9.25. Anytime Queries
Starting with version 6, Virtuoso offers a partial query evaluation feature that guarantees answers to arbitrary queries within a fixed time. This is intended for use in publicly available SPARQL or SQL end points on large databases. This enforces a finite duration to all queries and will strive to return meaningful partial results. Thus this provides the same security as a transaction timeout but will be more user friendly since results will generally be returned, also for aggregate queries. Outside of a public query service, this may also be handy when exploring a large data set with unknown properties.
The feature is activated with the statement
set result_timeout == <expression>;
The expression should be a count of milliseconds. The scope of the setting is the connection, thus it remains in effect past the return of the calling procedure. Setting the timeout to 0 returns to the default state of having no limit on query run time and always returning complete results. The initial value of the timeout is 0. On a web server thread, the timeout is reset to 0 at the start of processing each new request header.

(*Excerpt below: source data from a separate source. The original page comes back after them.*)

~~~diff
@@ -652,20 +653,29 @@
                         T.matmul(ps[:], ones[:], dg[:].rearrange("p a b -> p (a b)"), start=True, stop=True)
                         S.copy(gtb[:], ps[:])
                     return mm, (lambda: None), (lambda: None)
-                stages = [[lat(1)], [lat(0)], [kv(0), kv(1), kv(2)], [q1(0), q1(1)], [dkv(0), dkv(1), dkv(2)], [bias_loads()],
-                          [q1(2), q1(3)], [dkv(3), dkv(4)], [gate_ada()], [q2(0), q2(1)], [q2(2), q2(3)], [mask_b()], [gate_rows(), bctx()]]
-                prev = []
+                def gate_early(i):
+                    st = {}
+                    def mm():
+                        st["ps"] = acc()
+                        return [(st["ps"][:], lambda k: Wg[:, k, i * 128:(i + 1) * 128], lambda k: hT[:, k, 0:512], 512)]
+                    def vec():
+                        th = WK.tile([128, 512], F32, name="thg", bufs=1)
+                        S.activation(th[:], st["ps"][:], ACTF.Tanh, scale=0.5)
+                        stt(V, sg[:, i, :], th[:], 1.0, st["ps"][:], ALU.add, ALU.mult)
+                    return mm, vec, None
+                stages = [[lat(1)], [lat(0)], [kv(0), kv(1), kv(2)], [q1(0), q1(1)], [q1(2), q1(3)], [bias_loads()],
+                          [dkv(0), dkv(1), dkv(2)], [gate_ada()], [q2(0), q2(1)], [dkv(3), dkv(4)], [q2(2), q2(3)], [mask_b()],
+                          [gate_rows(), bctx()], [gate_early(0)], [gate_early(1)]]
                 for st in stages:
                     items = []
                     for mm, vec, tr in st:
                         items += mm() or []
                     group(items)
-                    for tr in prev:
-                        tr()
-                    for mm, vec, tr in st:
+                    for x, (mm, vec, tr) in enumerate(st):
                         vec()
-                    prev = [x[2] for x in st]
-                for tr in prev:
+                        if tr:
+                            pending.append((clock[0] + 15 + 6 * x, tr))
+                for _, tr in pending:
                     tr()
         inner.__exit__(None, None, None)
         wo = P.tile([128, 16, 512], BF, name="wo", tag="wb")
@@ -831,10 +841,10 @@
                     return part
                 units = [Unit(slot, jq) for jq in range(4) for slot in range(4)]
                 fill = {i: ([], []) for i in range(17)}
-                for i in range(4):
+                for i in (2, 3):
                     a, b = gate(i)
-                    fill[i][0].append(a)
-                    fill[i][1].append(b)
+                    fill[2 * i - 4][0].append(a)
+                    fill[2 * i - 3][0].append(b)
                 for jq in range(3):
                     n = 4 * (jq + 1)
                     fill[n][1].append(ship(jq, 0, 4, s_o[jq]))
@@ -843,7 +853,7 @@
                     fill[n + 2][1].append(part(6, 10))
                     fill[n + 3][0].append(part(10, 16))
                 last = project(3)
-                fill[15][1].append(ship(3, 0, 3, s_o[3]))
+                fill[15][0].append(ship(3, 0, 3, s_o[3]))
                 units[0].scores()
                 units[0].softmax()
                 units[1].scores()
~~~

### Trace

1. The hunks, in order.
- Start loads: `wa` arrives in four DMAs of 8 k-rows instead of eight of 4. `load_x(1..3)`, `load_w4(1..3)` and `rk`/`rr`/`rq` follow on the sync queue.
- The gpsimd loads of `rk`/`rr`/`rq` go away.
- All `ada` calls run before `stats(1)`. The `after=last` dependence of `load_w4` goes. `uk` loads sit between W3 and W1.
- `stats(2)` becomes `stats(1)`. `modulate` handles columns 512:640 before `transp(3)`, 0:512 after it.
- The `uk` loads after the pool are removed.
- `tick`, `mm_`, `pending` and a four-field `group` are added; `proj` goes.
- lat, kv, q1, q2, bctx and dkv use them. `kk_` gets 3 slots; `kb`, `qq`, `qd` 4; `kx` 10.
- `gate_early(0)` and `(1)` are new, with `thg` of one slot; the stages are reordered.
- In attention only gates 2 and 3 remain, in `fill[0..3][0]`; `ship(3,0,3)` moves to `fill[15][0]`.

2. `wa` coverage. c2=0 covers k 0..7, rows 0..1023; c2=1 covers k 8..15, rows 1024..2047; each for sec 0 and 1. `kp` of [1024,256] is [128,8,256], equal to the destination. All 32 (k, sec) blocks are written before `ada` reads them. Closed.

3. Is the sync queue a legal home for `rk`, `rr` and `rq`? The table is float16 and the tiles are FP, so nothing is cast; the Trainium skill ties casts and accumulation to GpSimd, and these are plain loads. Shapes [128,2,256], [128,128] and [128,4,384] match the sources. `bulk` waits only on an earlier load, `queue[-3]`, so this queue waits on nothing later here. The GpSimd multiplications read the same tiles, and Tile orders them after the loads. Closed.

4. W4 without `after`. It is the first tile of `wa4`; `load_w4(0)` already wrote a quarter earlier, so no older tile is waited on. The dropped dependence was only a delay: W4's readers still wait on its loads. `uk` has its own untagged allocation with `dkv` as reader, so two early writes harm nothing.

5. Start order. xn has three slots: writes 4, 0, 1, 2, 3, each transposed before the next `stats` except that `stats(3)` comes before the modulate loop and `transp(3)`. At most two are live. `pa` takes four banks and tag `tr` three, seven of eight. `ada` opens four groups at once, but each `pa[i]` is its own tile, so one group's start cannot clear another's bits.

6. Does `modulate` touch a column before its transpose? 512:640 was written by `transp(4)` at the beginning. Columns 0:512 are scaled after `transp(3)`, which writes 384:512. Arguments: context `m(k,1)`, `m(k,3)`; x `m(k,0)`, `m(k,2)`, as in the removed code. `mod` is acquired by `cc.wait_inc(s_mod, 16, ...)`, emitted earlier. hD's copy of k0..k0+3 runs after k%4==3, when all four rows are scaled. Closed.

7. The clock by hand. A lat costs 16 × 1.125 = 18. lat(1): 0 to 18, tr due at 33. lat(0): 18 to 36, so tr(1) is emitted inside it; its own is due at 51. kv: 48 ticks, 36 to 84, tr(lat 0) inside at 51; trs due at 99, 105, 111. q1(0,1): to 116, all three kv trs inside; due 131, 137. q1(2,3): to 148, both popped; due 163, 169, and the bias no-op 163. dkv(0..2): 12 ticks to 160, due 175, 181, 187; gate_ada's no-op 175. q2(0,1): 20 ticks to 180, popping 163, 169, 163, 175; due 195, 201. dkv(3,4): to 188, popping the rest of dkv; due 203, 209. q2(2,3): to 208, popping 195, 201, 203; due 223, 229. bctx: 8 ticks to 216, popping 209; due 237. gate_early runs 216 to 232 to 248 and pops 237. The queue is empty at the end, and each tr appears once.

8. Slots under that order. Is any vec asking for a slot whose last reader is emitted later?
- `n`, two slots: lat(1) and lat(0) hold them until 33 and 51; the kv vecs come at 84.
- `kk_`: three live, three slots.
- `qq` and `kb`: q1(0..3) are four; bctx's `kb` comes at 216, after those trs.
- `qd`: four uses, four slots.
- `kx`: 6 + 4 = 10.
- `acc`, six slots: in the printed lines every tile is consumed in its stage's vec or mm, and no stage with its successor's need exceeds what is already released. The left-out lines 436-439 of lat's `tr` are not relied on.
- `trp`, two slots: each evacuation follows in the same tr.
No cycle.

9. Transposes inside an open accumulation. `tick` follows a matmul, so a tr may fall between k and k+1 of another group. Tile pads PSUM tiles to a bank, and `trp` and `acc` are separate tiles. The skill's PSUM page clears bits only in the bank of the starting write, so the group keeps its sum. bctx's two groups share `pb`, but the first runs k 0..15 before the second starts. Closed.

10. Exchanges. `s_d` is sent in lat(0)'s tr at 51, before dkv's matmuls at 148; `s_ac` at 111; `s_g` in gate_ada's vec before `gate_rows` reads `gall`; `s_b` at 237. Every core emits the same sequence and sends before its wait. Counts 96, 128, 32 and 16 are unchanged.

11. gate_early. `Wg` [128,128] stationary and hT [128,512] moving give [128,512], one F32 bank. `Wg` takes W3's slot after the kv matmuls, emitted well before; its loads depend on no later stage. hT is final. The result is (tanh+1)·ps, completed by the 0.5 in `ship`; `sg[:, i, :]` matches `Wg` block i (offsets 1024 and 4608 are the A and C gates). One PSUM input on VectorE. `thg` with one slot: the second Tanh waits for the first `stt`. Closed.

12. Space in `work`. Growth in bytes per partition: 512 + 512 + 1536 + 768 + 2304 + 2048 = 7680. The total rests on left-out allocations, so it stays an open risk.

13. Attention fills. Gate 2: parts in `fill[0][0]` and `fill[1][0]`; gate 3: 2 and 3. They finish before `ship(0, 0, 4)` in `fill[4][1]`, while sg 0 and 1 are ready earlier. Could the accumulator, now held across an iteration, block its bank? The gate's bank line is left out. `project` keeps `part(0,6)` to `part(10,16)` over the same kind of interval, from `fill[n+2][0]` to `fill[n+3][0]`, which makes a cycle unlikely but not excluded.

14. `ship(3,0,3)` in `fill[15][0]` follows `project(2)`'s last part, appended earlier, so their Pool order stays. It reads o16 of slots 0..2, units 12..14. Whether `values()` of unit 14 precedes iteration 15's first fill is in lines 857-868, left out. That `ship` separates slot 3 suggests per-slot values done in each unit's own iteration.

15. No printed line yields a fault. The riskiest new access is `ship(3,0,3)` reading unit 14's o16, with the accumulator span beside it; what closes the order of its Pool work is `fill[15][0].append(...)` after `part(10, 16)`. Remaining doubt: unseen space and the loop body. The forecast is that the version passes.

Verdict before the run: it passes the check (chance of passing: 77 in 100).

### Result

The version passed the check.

After a query or cursor has exceeded the running time, it is reset. In the event of the reset occurring inside an aggregation, the part of the query that produces rows for the aggregation is terminated, the timeout is reset and the query continues by using the aggregated results that were obtained before the first timeout. If there is again a timeout, the present aggregation is reset and the query gets another lease on life for processing the results accumulated so far. Thus, a query which has a select, a group by and an order by can consume at most three timeouts. One for producing the aggregated rows, another for sorting them and finally a third for returning them to a client or iterating over them in a stored procedure.
If the timeout occurs outside an aggregation, the result set is simply truncated.
The fact of a query returning partial results is indicated by the result set ending with a S1TAT SQL state. If the result set is read to end without this state being signalled, the results are complete and the query was not interrupted. If the result set is not consumed to end, the client cannot be sure of its completeness.
The error message associated with the S1TAT state contains the human readable version of the output of db_activity () for the query. If result_timeout is non-zero, the opening of a cursor or execution of a query on a client connection or with the exec () function will reset the client resource consumption counters automatically. This is done so as to have the resource consumption statistics for the error message scoped to the query. To get the exact counts, the application may call db_activity (1) in the same procedure. If this is called on a client server connection with the timeout on, the counts will be reset before db_activity () is called.
The resolution of the timeout is fairly low, timeouts are checked every two seconds with default settings.
A query cannot set a timeout from inside itself. Only a stored procedure or a top level statement on a client connection can do this.
A request to SPARQL web service endpoint may specify the timeout as an additional &timeout=<milliseconds> parameter. The parameter value should be equal to or greater than 1000, otherwise it will be ignored. If SPARQL Virtuoso configuration file contains MaxQueryExecutionTime parameter and its value is greater than or equal to 1000 then the actual "anytime" timeout is the minimum of the requested value and the value in the configuration file.
The current standard of SPARQL protocol does not provide any support for partial results. When a SPARQL query ends with S1TAT state, the returned HTTP header contains four additional rows, X-SQL-State: , X-SQL-Message: , X-Exec-Milliseconds: and X-Exec-DB-Activity: ; the returned document is formatted according to the requested MIME type as if the result is complete.